[Items from a dataset]

◇ ◇ ◇ ◇ ◇

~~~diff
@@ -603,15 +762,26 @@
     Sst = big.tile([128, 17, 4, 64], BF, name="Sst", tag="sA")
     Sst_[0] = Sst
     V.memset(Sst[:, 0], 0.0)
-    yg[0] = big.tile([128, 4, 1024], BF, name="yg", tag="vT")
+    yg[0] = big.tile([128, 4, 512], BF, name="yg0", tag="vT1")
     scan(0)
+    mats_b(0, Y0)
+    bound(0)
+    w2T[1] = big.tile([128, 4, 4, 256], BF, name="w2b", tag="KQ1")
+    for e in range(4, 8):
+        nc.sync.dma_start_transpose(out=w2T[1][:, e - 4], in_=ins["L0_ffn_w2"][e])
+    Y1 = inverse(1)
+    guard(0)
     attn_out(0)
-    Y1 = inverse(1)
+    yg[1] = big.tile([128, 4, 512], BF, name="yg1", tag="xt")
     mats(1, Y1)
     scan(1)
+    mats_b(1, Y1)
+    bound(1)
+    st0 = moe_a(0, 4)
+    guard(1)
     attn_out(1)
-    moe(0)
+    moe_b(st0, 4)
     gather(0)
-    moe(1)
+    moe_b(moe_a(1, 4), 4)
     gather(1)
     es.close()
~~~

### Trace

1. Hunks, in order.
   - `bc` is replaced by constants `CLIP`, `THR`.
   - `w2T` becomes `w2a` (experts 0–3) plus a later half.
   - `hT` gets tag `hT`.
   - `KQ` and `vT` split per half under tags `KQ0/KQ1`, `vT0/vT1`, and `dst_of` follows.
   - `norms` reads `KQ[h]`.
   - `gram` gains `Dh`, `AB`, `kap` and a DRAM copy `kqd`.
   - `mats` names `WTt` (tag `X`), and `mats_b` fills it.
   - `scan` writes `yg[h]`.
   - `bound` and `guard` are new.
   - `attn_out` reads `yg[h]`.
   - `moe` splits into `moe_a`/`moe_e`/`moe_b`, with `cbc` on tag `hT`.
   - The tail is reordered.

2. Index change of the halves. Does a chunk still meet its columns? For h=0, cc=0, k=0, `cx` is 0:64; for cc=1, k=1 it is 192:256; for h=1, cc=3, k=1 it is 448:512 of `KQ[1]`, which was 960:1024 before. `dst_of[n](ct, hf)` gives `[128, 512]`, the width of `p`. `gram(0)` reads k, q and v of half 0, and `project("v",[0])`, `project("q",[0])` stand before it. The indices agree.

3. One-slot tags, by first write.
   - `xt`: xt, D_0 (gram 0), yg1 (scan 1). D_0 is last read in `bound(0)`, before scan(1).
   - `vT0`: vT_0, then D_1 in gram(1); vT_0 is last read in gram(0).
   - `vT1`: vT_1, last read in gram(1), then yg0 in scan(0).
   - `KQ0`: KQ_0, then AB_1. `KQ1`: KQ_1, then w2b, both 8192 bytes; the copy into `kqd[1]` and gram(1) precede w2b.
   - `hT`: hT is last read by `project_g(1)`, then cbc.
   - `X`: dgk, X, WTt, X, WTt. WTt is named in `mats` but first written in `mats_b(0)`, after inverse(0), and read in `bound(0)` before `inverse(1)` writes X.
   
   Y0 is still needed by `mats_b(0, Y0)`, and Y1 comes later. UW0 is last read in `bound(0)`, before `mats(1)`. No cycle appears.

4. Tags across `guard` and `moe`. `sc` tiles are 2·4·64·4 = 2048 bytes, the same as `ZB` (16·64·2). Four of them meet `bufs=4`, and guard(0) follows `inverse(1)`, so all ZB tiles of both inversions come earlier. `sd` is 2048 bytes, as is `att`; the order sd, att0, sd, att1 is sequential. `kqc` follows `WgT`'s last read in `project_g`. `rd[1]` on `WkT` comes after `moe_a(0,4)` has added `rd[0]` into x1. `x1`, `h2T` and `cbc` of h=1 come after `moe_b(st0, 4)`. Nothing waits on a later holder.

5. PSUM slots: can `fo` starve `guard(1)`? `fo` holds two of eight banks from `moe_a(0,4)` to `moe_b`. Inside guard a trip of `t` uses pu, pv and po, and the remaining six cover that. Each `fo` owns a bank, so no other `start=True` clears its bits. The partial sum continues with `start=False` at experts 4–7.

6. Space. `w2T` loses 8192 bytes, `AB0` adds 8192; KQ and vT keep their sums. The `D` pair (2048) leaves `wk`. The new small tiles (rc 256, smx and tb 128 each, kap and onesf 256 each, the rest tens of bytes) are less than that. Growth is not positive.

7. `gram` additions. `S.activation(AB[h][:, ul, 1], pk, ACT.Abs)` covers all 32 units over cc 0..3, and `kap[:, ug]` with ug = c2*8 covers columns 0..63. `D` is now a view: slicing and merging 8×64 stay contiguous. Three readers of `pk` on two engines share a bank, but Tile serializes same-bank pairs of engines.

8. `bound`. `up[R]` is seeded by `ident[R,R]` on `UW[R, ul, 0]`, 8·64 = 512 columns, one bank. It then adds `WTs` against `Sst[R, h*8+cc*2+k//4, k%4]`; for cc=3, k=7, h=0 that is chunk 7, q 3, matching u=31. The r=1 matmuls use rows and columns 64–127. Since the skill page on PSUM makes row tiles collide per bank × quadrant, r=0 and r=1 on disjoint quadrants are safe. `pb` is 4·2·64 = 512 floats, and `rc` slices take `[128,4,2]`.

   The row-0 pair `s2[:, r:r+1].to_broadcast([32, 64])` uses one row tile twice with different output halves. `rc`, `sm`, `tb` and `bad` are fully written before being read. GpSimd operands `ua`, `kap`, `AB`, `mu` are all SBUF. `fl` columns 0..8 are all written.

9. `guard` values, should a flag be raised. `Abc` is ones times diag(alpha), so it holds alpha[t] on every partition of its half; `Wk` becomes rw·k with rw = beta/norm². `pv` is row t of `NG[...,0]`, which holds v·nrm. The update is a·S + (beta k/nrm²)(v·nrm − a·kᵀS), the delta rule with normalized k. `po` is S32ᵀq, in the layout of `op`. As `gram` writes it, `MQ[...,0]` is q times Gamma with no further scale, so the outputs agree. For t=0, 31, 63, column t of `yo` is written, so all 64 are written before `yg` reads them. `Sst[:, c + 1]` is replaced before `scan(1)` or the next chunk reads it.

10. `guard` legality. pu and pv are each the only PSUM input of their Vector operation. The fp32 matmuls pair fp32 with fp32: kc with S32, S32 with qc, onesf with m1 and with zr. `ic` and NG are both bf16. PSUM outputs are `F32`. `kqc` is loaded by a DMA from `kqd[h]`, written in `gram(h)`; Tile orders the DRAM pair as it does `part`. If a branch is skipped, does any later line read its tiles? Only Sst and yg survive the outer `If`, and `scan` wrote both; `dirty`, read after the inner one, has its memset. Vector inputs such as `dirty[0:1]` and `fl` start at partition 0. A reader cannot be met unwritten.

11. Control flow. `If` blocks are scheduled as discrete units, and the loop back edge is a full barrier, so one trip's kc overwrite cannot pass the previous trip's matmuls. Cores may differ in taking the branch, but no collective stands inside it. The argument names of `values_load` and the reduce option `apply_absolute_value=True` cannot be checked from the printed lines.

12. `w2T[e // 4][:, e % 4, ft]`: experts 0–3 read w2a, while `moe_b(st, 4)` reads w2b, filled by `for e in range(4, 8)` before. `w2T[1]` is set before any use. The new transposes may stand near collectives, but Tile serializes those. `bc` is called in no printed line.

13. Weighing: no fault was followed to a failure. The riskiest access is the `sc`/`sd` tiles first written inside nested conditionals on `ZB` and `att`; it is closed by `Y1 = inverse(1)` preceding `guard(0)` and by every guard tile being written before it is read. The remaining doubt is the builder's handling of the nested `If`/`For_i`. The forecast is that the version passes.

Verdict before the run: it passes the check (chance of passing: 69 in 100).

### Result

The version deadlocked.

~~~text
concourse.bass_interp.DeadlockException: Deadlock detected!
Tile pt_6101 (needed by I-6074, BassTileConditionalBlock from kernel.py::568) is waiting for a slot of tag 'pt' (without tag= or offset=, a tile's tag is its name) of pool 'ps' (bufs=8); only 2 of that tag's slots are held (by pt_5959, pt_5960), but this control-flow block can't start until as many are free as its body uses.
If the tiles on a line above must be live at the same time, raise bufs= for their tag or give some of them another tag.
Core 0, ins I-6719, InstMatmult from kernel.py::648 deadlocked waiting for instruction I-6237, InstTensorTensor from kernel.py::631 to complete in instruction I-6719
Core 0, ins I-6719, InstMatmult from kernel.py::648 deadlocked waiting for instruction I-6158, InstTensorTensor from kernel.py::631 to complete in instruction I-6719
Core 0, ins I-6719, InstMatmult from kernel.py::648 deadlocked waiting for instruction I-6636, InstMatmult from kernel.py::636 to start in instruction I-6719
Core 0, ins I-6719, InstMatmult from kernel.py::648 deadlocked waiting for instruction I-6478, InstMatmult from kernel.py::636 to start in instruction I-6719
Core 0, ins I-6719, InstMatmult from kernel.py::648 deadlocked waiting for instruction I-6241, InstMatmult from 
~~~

◇ ◇ ◇ ◇ ◇

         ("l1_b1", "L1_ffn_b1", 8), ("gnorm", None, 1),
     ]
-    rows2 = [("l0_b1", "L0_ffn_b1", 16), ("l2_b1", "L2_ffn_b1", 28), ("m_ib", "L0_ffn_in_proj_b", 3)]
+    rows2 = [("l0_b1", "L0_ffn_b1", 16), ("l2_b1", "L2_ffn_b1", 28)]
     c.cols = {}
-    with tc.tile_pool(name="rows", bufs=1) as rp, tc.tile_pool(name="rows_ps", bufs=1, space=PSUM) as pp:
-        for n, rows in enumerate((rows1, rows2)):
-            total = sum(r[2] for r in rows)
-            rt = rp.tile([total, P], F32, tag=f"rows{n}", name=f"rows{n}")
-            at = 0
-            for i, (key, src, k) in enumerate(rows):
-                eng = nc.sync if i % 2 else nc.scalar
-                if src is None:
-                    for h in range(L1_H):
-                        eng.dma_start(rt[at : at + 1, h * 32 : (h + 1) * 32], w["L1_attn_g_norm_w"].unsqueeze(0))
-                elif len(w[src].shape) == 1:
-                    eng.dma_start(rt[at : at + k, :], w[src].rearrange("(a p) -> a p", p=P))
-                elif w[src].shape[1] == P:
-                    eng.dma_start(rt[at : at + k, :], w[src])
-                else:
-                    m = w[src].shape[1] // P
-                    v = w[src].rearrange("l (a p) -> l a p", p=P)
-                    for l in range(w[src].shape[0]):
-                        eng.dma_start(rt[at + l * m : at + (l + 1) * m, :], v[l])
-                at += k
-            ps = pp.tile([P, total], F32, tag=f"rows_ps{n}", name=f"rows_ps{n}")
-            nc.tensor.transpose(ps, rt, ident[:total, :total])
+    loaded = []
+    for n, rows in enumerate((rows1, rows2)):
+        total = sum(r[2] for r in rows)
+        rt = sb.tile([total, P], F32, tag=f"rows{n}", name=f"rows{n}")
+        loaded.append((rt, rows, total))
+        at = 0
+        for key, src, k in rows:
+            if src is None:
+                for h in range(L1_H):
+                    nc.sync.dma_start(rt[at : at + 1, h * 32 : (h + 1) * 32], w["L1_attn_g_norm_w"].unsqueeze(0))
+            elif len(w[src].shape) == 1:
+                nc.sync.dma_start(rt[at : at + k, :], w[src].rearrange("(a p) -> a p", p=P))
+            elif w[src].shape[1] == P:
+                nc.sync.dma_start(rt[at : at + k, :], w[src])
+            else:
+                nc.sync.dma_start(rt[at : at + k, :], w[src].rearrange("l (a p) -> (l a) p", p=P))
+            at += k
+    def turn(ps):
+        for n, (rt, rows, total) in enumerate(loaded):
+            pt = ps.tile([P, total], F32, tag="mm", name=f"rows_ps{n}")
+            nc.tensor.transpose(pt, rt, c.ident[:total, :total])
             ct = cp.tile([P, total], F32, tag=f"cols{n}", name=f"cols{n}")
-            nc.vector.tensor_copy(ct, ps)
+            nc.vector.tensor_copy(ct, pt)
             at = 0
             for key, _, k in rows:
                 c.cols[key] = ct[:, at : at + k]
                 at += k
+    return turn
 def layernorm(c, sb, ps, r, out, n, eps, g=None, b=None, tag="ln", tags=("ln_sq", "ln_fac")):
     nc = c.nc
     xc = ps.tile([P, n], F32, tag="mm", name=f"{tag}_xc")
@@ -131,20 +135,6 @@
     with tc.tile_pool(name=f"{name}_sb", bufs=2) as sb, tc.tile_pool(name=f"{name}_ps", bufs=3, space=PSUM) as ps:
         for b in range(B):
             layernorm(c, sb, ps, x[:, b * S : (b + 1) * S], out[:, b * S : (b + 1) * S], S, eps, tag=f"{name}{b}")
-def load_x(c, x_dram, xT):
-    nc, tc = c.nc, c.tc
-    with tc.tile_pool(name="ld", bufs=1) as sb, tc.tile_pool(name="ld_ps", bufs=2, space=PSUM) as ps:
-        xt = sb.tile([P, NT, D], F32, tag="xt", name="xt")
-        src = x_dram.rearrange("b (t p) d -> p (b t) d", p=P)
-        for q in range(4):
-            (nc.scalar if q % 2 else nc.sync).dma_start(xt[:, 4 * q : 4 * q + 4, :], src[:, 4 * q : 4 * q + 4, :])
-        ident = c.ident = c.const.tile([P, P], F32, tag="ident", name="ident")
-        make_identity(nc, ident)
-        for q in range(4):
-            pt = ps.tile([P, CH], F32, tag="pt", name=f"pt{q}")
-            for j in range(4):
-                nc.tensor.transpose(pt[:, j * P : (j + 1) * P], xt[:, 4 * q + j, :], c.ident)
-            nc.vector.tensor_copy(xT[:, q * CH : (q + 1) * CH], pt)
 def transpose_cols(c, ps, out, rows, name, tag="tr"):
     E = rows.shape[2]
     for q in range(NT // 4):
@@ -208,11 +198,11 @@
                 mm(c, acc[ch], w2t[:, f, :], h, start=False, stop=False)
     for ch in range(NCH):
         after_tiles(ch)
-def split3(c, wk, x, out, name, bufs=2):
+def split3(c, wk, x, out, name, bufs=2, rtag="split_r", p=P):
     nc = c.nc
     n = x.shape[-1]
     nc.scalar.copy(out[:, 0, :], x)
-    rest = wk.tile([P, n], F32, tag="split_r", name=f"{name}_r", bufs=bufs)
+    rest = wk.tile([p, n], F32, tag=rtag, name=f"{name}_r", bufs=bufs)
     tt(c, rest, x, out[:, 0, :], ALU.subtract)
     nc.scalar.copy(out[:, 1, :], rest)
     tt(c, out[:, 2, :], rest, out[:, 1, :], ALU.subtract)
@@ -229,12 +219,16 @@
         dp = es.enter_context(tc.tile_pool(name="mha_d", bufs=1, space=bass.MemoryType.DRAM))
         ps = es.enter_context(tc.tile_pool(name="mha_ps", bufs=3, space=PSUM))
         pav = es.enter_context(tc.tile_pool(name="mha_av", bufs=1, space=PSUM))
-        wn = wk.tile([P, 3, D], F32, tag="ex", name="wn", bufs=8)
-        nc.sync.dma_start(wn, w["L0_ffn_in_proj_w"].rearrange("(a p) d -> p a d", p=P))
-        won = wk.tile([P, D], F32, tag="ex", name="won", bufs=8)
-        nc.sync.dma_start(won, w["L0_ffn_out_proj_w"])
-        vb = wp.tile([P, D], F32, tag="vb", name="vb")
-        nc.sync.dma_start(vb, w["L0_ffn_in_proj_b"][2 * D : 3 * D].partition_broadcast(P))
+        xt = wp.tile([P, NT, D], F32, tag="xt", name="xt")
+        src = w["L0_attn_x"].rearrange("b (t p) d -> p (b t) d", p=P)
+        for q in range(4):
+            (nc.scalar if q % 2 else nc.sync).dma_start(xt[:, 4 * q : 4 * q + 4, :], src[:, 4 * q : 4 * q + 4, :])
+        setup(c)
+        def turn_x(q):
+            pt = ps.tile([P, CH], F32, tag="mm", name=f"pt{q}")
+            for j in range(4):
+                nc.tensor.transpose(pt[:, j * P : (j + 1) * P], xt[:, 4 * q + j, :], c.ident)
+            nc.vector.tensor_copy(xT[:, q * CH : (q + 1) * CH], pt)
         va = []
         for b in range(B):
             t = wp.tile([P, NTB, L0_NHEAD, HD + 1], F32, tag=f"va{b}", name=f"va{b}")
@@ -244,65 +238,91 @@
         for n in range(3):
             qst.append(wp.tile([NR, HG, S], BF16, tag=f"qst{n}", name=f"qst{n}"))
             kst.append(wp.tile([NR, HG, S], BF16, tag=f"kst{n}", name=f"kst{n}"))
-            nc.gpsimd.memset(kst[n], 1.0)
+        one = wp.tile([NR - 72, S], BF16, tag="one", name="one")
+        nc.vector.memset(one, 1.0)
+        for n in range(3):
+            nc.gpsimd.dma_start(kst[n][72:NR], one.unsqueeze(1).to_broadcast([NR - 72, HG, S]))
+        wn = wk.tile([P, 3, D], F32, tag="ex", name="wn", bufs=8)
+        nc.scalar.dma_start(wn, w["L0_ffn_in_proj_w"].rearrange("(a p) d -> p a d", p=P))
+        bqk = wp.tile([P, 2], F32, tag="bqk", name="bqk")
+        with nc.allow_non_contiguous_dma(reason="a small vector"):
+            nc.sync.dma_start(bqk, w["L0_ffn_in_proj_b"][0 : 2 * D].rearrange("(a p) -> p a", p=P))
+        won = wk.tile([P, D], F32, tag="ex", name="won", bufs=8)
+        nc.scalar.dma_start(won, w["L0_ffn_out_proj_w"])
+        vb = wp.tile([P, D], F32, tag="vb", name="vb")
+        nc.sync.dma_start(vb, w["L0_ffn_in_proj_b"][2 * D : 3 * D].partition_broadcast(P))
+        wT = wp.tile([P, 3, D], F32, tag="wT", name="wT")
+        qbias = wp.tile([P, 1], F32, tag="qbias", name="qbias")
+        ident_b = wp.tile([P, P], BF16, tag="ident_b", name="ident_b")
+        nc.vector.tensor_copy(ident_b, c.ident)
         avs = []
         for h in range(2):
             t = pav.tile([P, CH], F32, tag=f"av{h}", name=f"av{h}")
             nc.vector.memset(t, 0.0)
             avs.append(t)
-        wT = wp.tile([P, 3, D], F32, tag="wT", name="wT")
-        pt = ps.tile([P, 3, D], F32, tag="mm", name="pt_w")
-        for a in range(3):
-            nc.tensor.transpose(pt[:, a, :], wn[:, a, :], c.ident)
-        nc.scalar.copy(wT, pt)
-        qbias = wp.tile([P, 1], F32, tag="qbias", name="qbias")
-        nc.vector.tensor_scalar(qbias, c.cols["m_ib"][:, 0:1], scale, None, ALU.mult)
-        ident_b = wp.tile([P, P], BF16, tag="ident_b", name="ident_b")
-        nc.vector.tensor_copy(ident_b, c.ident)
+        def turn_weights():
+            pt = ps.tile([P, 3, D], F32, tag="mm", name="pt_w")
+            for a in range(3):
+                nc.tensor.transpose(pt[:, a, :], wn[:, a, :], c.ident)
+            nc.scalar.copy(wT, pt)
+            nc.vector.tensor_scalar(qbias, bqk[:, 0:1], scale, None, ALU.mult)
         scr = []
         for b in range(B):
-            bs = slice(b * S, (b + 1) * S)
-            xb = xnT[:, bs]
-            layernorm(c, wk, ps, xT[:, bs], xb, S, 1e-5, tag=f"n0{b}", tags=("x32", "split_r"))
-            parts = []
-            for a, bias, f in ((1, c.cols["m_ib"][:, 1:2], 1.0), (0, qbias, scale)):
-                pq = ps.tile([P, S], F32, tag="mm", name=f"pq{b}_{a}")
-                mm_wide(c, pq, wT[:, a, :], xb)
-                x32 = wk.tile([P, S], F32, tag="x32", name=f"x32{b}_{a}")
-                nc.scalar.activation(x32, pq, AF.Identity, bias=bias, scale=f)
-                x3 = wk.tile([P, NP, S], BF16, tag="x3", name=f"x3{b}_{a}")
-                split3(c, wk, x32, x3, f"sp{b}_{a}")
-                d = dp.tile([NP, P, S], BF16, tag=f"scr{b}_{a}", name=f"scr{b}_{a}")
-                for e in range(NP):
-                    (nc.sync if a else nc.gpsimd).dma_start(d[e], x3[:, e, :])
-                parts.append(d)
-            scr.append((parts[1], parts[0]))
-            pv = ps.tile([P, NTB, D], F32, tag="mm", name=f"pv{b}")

◇ ◇ ◇ ◇ ◇

• WHAT THIS TASK INVOLVES: Once the line with "1. Hunks, in order." is found in the records above, print exactly that line and every line after it through the line with "read in gram(0).".

• EXERCISE OUTPUT:
1. Hunks, in order.
   - `bc` is replaced by constants `CLIP`, `THR`.
   - `w2T` becomes `w2a` (experts 0–3) plus a later half.
   - `hT` gets tag `hT`.
   - `KQ` and `vT` split per half under tags `KQ0/KQ1`, `vT0/vT1`, and `dst_of` follows.
   - `norms` reads `KQ[h]`.
   - `gram` gains `Dh`, `AB`, `kap` and a DRAM copy `kqd`.
   - `mats` names `WTt` (tag `X`), and `mats_b` fills it.
   - `scan` writes `yg[h]`.
   - `bound` and `guard` are new.
   - `attn_out` reads `yg[h]`.
   - `moe` splits into `moe_a`/`moe_e`/`moe_b`, with `cbc` on tag `hT`.
   - The tail is reordered.

2. Index change of the halves. Does a chunk still meet its columns? For h=0, cc=0, k=0, `cx` is 0:64; for cc=1, k=1 it is 192:256; for h=1, cc=3, k=1 it is 448:512 of `KQ[1]`, which was 960:1024 before. `dst_of[n](ct, hf)` gives `[128, 512]`, the width of `p`. `gram(0)` reads k, q and v of half 0, and `project("v",[0])`, `project("q",[0])` stand before it. The indices agree.

3. One-slot tags, by first write.
   - `xt`: xt, D_0 (gram 0), yg1 (scan 1). D_0 is last read in `bound(0)`, before scan(1).
   - `vT0`: vT_0, then D_1 in gram(1); vT_0 is last read in gram(0).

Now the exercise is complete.